Once the data has been read, restate all of it exactly.

Segment Start: INPUT DATA

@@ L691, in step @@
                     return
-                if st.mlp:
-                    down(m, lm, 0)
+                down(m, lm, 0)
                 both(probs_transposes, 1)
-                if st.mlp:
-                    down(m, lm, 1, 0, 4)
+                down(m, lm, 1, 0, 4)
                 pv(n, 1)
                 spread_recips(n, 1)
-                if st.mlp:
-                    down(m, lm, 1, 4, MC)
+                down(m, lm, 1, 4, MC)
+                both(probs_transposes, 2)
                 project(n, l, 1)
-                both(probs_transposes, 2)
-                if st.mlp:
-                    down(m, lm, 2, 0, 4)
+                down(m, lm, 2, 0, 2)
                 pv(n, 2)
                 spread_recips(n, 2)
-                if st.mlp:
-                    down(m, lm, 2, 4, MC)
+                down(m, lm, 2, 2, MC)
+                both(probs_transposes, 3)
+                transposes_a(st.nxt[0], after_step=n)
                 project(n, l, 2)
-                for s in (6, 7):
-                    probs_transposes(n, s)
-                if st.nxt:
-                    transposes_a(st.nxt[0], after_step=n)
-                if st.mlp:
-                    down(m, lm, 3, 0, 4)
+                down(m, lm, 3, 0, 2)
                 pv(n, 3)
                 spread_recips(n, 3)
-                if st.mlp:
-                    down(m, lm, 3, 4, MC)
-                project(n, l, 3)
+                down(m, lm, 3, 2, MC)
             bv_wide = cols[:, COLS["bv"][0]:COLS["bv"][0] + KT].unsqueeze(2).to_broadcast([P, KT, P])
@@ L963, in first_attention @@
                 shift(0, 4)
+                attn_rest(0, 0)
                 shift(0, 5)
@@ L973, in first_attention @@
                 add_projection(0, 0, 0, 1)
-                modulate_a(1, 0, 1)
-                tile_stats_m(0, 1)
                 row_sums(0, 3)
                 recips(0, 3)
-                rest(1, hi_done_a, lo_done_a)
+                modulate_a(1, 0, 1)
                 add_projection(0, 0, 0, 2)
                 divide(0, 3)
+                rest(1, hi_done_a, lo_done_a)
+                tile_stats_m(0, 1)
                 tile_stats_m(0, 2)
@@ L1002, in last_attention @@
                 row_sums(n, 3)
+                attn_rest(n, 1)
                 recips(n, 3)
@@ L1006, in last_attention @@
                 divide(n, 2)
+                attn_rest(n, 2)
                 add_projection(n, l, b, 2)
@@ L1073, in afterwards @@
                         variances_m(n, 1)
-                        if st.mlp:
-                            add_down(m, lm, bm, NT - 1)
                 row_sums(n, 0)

Segment End: INPUT DATA

- [YOUR SOLUTION]:
@@ L691, in step @@
                     return
-                if st.mlp:
-                    down(m, lm, 0)
+                down(m, lm, 0)
                 both(probs_transposes, 1)
-                if st.mlp:
-                    down(m, lm, 1, 0, 4)
+                down(m, lm, 1, 0, 4)
                 pv(n, 1)
                 spread_recips(n, 1)
-                if st.mlp:
-                    down(m, lm, 1, 4, MC)
+                down(m, lm, 1, 4, MC)
+                both(probs_transposes, 2)
                 project(n, l, 1)
-                both(probs_transposes, 2)
-                if st.mlp:
-                    down(m, lm, 2, 0, 4)
+                down(m, lm, 2, 0, 2)
                 pv(n, 2)
                 spread_recips(n, 2)
-                if st.mlp:
-                    down(m, lm, 2, 4, MC)
+                down(m, lm, 2, 2, MC)
+                both(probs_transposes, 3)
+                transposes_a(st.nxt[0], after_step=n)
                 project(n, l, 2)
-                for s in (6, 7):
-                    probs_transposes(n, s)
-                if st.nxt:
-                    transposes_a(st.nxt[0], after_step=n)
-                if st.mlp:
-                    down(m, lm, 3, 0, 4)
+                down(m, lm, 3, 0, 2)
                 pv(n, 3)
                 spread_recips(n, 3)
-                if st.mlp:
-                    down(m, lm, 3, 4, MC)
-                project(n, l, 3)
+                down(m, lm, 3, 2, MC)
             bv_wide = cols[:, COLS["bv"][0]:COLS["bv"][0] + KT].unsqueeze(2).to_broadcast([P, KT, P])
@@ L963, in first_attention @@
                 shift(0, 4)
+                attn_rest(0, 0)
                 shift(0, 5)
@@ L973, in first_attention @@
                 add_projection(0, 0, 0, 1)
-                modulate_a(1, 0, 1)
-                tile_stats_m(0, 1)
                 row_sums(0, 3)
                 recips(0, 3)
-                rest(1, hi_done_a, lo_done_a)
+                modulate_a(1, 0, 1)
                 add_projection(0, 0, 0, 2)
                 divide(0, 3)
+                rest(1, hi_done_a, lo_done_a)
+                tile_stats_m(0, 1)
                 tile_stats_m(0, 2)
@@ L1002, in last_attention @@
                 row_sums(n, 3)
+                attn_rest(n, 1)
                 recips(n, 3)
@@ L1006, in last_attention @@
                 divide(n, 2)
+                attn_rest(n, 2)
                 add_projection(n, l, b, 2)
@@ L1073, in afterwards @@
                         variances_m(n, 1)
-                        if st.mlp:
-                            add_down(m, lm, bm, NT - 1)
                 row_sums(n, 0)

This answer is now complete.